■ What is needed:
Take the data below and extract the lines from the one with "and the integer" to the one with "- DVE: chunk", inclusive, exactly as written.

■ Excerpted records:
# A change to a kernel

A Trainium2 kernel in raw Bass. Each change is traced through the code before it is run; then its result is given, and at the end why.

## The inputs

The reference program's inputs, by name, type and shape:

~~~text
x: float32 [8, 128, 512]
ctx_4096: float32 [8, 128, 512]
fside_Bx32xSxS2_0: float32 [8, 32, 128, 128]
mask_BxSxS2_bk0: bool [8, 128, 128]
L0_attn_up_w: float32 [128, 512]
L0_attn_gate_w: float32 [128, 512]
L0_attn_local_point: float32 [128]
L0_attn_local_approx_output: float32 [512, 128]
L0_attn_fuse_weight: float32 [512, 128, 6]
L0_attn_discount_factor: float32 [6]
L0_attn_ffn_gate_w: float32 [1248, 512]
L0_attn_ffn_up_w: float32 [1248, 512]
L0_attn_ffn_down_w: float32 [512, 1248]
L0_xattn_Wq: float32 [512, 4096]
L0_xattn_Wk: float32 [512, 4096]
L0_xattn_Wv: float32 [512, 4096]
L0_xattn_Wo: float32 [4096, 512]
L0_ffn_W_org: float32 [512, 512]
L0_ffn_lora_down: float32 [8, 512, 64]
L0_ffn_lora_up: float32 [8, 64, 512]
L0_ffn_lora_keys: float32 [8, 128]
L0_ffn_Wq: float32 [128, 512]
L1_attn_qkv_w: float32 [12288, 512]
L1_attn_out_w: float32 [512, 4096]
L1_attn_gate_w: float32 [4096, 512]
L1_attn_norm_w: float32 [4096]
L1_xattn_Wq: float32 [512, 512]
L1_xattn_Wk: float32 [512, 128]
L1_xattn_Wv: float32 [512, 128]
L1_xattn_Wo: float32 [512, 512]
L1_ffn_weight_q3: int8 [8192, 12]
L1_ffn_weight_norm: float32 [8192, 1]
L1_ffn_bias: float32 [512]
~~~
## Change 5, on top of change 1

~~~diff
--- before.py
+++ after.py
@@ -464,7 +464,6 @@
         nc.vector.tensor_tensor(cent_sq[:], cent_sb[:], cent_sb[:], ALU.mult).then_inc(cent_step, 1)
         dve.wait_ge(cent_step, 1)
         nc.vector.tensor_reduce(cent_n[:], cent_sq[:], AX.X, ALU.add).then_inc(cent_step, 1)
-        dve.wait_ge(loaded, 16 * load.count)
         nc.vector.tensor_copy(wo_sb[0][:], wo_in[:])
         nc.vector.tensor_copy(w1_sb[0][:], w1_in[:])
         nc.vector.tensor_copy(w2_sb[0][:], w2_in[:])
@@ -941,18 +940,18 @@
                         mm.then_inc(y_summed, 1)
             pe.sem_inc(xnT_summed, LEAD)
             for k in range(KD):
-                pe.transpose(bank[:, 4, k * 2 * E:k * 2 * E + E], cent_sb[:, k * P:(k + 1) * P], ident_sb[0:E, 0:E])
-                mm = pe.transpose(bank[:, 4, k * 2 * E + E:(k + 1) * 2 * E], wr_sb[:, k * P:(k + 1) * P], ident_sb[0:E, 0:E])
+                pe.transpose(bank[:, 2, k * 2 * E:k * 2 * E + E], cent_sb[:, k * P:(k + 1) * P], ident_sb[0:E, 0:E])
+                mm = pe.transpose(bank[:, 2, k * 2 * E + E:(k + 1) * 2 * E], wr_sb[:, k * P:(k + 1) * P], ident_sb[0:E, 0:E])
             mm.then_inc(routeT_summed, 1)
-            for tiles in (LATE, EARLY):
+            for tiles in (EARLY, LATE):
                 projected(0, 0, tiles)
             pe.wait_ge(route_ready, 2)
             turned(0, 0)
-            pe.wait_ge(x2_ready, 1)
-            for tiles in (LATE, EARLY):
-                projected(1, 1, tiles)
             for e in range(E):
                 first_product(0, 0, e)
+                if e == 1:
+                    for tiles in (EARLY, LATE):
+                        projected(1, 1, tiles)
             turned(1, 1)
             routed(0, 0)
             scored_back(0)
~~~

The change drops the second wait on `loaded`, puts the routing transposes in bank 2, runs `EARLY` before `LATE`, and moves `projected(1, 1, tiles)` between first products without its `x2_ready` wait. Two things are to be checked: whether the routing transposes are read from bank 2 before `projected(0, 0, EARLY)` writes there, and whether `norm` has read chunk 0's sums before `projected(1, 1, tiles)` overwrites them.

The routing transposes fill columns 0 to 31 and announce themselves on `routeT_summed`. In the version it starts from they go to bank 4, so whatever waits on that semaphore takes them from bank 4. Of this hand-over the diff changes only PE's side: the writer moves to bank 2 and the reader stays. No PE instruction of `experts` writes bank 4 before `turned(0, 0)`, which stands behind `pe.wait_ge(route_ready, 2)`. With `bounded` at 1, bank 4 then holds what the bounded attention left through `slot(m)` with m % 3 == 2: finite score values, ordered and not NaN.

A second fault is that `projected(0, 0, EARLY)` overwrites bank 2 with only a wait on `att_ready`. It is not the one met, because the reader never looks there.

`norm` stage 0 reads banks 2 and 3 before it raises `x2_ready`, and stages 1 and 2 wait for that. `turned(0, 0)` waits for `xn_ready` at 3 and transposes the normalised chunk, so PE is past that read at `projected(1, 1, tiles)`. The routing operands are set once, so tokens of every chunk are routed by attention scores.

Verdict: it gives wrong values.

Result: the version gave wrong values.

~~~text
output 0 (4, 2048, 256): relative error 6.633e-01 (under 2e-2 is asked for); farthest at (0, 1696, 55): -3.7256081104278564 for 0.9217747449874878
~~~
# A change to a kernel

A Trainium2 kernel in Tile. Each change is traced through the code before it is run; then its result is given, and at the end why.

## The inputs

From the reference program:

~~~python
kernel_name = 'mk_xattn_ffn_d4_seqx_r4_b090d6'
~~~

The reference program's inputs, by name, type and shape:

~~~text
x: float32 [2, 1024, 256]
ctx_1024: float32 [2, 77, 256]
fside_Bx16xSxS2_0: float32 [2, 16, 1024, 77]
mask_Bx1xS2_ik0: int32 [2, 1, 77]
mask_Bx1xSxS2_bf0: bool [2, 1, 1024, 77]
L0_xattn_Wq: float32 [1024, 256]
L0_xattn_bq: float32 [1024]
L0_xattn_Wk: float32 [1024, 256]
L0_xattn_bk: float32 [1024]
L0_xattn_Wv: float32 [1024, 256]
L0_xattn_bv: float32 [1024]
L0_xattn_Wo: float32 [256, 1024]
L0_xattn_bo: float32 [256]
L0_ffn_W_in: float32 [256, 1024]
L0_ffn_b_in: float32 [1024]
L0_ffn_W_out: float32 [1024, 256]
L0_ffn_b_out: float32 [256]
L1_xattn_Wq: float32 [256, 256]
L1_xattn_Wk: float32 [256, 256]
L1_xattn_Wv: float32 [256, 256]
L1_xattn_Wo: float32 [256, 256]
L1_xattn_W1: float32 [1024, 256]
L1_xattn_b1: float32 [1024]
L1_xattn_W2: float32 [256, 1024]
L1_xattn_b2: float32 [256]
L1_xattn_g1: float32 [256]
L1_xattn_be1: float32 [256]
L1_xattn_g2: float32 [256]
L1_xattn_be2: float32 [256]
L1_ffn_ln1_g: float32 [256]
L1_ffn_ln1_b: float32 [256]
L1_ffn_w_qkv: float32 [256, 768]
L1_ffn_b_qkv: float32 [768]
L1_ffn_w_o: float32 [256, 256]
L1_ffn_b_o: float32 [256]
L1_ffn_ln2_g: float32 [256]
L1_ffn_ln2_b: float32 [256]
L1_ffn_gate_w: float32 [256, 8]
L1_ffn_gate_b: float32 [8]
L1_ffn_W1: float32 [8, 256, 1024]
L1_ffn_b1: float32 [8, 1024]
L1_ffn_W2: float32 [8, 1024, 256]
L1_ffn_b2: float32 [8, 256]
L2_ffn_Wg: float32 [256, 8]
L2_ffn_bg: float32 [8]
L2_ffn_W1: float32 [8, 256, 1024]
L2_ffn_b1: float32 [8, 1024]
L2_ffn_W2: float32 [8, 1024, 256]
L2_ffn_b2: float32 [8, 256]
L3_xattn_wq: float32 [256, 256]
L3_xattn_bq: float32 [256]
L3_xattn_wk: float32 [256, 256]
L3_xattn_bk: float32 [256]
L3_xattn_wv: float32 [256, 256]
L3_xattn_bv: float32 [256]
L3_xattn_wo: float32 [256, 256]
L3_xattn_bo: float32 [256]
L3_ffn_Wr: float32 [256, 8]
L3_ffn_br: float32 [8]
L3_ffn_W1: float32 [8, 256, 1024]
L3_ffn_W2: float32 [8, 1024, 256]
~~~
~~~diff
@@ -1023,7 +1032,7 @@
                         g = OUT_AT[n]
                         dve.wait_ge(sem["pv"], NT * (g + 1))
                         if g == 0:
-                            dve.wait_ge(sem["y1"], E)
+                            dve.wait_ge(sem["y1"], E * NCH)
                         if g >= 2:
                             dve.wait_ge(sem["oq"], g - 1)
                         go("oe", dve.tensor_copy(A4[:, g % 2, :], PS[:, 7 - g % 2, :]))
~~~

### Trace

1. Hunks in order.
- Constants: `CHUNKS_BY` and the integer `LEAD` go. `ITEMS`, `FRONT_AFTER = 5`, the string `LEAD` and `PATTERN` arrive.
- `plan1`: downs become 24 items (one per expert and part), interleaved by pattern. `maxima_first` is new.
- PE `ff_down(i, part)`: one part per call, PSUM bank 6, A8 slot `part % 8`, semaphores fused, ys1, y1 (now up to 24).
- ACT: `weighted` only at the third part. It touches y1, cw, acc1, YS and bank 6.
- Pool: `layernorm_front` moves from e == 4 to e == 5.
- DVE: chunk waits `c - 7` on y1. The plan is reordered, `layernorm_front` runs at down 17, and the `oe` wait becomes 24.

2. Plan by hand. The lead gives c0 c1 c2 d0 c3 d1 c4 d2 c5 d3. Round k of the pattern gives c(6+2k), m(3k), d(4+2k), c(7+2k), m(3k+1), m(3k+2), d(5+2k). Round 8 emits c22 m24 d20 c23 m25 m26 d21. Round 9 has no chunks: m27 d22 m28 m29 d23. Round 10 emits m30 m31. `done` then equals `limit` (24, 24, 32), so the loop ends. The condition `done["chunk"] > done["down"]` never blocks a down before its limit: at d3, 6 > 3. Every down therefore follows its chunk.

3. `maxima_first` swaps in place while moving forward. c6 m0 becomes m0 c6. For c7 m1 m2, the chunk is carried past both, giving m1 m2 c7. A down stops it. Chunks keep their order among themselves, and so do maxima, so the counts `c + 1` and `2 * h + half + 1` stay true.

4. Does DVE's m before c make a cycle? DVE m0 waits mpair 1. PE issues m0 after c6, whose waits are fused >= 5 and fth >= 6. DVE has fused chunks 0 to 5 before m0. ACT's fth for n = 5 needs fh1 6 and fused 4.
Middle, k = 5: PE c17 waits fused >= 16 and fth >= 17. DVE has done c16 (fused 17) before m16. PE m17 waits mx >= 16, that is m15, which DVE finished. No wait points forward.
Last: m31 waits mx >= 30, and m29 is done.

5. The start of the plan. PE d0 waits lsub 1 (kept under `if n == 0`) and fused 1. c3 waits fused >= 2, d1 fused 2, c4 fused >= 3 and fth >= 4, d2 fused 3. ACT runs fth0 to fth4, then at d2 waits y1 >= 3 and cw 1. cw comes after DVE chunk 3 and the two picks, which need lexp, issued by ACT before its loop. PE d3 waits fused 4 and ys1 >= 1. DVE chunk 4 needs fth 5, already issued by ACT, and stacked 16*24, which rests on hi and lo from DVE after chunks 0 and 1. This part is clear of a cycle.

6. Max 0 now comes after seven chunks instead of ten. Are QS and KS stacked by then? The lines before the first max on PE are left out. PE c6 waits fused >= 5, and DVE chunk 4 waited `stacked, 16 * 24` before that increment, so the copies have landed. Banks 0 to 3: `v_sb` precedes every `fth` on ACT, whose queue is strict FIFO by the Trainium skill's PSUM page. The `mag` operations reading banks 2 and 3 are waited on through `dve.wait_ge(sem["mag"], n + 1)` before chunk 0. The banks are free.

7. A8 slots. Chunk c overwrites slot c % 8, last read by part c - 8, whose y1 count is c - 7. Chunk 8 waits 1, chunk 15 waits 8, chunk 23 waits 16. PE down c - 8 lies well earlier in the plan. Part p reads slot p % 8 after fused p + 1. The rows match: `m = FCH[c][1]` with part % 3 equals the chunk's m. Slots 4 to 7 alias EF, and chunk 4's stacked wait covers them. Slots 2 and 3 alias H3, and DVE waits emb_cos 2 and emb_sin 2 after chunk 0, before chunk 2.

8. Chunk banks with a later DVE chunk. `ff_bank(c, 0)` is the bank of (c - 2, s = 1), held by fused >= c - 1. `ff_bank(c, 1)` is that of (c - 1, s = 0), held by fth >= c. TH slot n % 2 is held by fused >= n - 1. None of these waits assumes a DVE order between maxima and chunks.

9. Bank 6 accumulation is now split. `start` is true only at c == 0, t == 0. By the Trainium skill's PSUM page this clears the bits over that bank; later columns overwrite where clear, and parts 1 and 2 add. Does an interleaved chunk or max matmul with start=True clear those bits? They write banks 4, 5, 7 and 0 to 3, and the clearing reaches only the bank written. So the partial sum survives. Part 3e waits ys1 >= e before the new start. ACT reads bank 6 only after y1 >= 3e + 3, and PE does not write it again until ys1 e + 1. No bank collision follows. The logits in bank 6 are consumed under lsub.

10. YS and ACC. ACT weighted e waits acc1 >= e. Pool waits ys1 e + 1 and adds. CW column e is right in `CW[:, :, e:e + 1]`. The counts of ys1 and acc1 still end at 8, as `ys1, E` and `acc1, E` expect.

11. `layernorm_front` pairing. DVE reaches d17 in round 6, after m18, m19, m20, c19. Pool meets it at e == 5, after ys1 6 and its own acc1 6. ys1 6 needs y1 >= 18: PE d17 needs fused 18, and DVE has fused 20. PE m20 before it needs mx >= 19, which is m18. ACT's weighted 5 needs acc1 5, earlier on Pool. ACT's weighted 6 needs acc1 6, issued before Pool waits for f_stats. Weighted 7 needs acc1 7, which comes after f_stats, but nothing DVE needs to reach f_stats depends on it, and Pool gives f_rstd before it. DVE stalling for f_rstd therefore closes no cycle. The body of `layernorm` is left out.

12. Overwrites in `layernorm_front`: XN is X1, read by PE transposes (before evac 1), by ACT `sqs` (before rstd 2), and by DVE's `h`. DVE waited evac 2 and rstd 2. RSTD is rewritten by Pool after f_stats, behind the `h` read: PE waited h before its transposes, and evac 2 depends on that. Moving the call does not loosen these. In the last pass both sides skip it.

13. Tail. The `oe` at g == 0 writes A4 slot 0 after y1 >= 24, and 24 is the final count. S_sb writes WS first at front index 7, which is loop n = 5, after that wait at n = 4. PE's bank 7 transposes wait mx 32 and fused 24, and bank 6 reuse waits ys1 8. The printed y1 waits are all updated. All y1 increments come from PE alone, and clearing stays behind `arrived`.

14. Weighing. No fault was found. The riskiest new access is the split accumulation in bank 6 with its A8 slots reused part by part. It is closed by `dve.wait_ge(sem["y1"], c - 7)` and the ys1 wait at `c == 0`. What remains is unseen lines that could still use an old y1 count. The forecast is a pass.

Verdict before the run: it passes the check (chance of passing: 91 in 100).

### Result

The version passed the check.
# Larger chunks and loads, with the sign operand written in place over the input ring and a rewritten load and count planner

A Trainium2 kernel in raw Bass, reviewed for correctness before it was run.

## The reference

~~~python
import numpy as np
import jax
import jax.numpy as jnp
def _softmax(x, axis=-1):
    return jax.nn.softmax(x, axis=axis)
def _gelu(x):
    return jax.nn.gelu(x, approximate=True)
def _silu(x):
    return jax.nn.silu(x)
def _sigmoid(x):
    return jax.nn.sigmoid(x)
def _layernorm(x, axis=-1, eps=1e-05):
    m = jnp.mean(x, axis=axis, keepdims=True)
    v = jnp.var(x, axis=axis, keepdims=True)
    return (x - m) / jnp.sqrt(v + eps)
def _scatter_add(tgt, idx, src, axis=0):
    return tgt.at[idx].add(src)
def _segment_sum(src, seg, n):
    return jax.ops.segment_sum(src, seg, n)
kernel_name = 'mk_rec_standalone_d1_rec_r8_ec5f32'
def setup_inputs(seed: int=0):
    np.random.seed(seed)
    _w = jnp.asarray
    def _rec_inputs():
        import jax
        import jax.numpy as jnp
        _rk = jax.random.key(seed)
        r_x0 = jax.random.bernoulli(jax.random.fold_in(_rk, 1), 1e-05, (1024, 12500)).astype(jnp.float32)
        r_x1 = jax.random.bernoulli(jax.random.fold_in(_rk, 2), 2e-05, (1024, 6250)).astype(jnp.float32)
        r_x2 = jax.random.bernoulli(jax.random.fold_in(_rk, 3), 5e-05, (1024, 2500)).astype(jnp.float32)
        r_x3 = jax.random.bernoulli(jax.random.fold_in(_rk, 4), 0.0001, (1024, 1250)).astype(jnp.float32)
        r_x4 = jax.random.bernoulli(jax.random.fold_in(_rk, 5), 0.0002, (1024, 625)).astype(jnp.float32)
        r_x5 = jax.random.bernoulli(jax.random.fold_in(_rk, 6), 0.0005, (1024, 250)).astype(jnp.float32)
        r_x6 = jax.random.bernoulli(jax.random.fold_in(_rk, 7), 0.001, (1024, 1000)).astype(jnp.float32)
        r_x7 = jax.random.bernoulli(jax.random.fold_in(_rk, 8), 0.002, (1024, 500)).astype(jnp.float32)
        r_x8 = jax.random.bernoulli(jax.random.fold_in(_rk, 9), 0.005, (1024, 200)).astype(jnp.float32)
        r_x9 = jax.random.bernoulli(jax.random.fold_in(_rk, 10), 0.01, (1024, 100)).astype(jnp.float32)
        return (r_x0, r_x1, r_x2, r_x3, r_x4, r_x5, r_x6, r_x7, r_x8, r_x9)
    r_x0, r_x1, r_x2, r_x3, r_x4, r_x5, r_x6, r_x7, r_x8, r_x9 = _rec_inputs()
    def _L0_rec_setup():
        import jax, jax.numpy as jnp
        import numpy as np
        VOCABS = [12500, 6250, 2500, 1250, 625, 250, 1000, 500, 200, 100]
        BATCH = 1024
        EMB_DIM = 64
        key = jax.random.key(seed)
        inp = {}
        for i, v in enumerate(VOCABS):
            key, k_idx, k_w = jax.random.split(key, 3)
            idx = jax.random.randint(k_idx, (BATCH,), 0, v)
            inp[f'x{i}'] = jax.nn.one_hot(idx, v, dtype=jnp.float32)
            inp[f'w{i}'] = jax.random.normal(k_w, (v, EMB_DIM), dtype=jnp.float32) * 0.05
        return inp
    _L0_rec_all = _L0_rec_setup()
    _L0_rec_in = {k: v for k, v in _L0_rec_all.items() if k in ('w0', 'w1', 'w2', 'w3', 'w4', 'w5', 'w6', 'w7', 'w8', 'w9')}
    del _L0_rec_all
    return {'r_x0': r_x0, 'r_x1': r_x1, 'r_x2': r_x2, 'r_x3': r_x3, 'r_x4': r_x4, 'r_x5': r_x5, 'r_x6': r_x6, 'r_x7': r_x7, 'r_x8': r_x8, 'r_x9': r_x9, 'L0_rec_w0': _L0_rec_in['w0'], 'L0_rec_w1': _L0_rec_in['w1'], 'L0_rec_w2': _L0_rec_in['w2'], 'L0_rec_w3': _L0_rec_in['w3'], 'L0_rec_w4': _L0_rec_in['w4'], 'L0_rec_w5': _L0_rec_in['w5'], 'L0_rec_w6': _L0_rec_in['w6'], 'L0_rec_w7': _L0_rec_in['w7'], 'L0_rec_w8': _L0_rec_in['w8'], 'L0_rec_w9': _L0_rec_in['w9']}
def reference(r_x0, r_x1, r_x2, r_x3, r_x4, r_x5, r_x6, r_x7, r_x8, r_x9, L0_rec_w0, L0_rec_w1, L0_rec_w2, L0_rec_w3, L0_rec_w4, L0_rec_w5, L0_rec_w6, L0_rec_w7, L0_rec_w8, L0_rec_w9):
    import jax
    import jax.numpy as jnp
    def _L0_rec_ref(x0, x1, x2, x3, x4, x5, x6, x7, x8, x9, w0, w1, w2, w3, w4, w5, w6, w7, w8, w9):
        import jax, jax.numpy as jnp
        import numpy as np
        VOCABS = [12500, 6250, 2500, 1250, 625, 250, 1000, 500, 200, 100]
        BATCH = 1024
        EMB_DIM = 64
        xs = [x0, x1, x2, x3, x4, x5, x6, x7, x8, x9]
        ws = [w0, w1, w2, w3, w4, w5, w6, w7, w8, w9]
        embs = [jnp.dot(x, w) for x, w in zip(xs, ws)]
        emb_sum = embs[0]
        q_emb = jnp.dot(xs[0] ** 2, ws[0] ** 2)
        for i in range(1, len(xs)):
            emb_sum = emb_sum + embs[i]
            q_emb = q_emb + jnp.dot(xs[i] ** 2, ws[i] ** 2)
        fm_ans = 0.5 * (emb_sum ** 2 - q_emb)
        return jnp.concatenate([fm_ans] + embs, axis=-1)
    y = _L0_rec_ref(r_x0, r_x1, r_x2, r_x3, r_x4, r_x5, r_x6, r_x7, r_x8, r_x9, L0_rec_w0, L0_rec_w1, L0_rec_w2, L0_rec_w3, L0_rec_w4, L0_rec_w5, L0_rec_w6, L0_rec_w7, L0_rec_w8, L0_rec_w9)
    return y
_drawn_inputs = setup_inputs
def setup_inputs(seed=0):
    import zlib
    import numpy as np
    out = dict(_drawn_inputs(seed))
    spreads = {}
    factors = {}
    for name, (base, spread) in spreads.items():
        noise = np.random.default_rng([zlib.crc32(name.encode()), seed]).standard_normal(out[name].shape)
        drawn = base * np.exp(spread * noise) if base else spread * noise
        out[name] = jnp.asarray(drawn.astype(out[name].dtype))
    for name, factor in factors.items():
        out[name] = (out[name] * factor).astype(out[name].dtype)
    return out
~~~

■ Result of the task:
- Constants: `CHUNKS_BY` and the integer `LEAD` go. `ITEMS`, `FRONT_AFTER = 5`, the string `LEAD` and `PATTERN` arrive.
- `plan1`: downs become 24 items (one per expert and part), interleaved by pattern. `maxima_first` is new.
- PE `ff_down(i, part)`: one part per call, PSUM bank 6, A8 slot `part % 8`, semaphores fused, ys1, y1 (now up to 24).
- ACT: `weighted` only at the third part. It touches y1, cw, acc1, YS and bank 6.
- Pool: `layernorm_front` moves from e == 4 to e == 5.
- DVE: chunk waits `c - 7` on y1. The plan is reordered, `layernorm_front` runs at down 17, and the `oe` wait becomes 24.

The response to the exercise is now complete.